Margareta Elisabeth Roos was born the daughter of a Captain in the Swedish province of Ingermanland in Estonia-Carelia. She ran away from home dressed as a boy allegedly because she was treated poorly.

Roos enlisted in the army in 1713. One version is that her motive for enlisting was that she was in love with an officer. She served until the end of the war, during which she was noted for her courage and promoted to the rank of non-commissioned officer for bravery in battle. [2] She is reported to have served in the regiment of General Düker. Apparently, she was never discovered. She is said to have been so "masculine" in her ways regarding alcohol usage and foul language that no-one suspected her of being a woman, and she was also as tall as a man.[3]

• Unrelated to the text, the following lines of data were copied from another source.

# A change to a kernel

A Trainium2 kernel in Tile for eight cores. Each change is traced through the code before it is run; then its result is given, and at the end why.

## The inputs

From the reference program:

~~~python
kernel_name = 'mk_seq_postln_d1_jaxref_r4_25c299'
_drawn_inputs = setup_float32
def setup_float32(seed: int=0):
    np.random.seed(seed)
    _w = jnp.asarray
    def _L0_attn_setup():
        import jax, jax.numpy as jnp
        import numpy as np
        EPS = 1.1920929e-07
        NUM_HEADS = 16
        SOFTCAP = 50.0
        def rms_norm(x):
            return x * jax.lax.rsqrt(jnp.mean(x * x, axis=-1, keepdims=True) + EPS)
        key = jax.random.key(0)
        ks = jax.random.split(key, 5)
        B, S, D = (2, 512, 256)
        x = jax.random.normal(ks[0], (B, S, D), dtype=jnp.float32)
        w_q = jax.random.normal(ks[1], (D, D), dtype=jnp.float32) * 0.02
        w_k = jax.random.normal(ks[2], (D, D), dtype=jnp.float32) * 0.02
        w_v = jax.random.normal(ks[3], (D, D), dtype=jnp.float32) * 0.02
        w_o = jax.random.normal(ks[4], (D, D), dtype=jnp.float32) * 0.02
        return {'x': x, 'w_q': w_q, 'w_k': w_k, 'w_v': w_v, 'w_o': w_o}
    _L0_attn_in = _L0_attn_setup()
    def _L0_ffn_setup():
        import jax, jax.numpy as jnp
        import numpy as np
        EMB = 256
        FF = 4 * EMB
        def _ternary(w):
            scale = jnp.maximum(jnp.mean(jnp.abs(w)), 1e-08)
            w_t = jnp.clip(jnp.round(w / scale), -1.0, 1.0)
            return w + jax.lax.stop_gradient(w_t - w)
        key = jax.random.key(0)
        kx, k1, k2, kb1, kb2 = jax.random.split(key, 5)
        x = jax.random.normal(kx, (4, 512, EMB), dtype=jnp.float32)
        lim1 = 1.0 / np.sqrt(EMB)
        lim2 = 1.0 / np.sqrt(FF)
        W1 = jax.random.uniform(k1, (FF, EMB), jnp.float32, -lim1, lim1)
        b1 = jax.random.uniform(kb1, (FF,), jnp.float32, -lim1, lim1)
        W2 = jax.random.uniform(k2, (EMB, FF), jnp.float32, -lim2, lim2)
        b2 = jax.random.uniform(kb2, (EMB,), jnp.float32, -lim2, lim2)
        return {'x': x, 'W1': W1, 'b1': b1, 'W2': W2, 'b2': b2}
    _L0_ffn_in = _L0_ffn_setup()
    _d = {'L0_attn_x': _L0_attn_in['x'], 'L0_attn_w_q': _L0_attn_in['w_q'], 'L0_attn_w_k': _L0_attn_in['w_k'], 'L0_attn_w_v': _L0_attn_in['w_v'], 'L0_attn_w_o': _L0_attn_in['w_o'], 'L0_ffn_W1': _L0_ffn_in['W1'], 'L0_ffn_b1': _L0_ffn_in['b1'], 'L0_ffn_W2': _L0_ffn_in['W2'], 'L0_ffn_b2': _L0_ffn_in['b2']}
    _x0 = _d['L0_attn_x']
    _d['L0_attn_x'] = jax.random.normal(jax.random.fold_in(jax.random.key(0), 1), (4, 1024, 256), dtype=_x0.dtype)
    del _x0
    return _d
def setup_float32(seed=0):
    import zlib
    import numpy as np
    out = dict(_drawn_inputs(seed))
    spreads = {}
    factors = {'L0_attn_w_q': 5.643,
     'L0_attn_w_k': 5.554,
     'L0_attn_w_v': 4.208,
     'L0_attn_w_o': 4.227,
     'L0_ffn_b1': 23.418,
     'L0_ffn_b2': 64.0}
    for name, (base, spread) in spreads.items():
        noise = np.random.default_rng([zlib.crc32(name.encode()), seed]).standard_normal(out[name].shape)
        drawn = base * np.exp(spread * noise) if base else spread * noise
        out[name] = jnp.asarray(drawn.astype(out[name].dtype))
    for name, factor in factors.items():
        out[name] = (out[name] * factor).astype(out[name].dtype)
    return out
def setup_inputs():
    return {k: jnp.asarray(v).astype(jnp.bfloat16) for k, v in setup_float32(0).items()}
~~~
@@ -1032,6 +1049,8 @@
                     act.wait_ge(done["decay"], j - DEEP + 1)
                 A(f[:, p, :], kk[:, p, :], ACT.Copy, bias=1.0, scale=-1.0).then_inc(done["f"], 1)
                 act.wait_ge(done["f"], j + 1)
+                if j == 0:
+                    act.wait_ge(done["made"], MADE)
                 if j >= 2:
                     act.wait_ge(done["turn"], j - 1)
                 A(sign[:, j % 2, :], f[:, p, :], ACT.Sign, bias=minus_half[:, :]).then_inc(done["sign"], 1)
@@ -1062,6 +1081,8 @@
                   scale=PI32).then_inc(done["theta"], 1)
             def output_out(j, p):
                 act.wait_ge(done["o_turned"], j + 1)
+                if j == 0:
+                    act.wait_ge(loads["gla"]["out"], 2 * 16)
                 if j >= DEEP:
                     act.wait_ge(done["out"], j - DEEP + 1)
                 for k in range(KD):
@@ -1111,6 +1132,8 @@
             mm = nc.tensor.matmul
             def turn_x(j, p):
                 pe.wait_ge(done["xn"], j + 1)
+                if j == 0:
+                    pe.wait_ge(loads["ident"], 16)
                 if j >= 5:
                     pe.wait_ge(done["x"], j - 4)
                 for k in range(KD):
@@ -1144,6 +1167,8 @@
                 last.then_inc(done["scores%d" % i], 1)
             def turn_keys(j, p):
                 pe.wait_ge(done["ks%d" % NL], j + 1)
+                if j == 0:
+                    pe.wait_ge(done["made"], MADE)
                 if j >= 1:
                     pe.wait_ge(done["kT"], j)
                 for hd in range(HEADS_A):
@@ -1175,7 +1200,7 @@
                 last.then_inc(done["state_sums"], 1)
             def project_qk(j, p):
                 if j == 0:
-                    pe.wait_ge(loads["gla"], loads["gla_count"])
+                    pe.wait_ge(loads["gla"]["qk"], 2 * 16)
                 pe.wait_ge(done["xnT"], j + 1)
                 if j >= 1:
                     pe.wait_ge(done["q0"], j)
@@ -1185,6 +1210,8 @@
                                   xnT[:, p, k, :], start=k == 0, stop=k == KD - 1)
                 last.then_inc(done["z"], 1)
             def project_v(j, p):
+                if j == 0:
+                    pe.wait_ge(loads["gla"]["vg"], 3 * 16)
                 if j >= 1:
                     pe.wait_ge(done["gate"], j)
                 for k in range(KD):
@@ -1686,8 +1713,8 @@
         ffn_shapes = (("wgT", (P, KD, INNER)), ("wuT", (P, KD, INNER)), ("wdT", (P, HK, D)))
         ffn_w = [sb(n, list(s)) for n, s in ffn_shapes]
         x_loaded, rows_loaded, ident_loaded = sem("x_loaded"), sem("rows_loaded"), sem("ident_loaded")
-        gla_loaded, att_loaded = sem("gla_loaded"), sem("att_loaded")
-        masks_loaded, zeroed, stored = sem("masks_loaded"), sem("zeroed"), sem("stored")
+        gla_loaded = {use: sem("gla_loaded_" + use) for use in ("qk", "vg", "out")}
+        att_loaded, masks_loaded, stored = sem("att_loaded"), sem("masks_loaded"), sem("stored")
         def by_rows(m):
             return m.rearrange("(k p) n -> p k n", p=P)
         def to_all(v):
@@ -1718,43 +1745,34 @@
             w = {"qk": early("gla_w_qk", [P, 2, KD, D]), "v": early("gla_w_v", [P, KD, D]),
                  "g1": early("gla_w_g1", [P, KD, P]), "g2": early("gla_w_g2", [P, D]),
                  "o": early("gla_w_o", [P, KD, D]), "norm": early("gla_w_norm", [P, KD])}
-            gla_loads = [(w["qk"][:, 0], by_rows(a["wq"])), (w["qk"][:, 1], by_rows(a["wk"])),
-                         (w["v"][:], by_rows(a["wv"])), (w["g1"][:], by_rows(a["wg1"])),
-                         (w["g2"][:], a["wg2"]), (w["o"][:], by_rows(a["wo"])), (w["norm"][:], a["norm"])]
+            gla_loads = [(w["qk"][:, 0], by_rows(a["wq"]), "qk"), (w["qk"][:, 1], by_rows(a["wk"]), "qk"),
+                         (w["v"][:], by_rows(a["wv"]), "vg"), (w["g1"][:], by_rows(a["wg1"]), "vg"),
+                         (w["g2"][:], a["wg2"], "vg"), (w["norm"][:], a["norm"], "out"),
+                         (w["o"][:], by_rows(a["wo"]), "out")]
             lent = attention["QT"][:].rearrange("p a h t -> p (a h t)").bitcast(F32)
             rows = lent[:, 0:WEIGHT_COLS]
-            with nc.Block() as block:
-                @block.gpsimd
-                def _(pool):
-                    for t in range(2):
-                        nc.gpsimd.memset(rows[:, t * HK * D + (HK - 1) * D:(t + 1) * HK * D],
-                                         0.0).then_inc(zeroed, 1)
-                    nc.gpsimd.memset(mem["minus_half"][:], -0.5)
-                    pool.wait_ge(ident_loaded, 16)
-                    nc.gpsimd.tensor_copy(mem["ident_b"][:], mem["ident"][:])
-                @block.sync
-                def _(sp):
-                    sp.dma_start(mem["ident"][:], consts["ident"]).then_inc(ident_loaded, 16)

Roos left the army after the peace treaty of 1721. After the war, she was employed as head butler at the household of a countess, suggested to have been Hedvig Vilhelmina Oxenstierna, Countess Dücker by marriage, for three years. [3] During an illness, however, a maid discovered her to be a woman and informed the countess. The countess agreed to keep quiet, but arranged a marriage for her with an officer. The officer was John Gustave Irving (d. 1744), of Scottish origin and himself a veteran of the same war. [3]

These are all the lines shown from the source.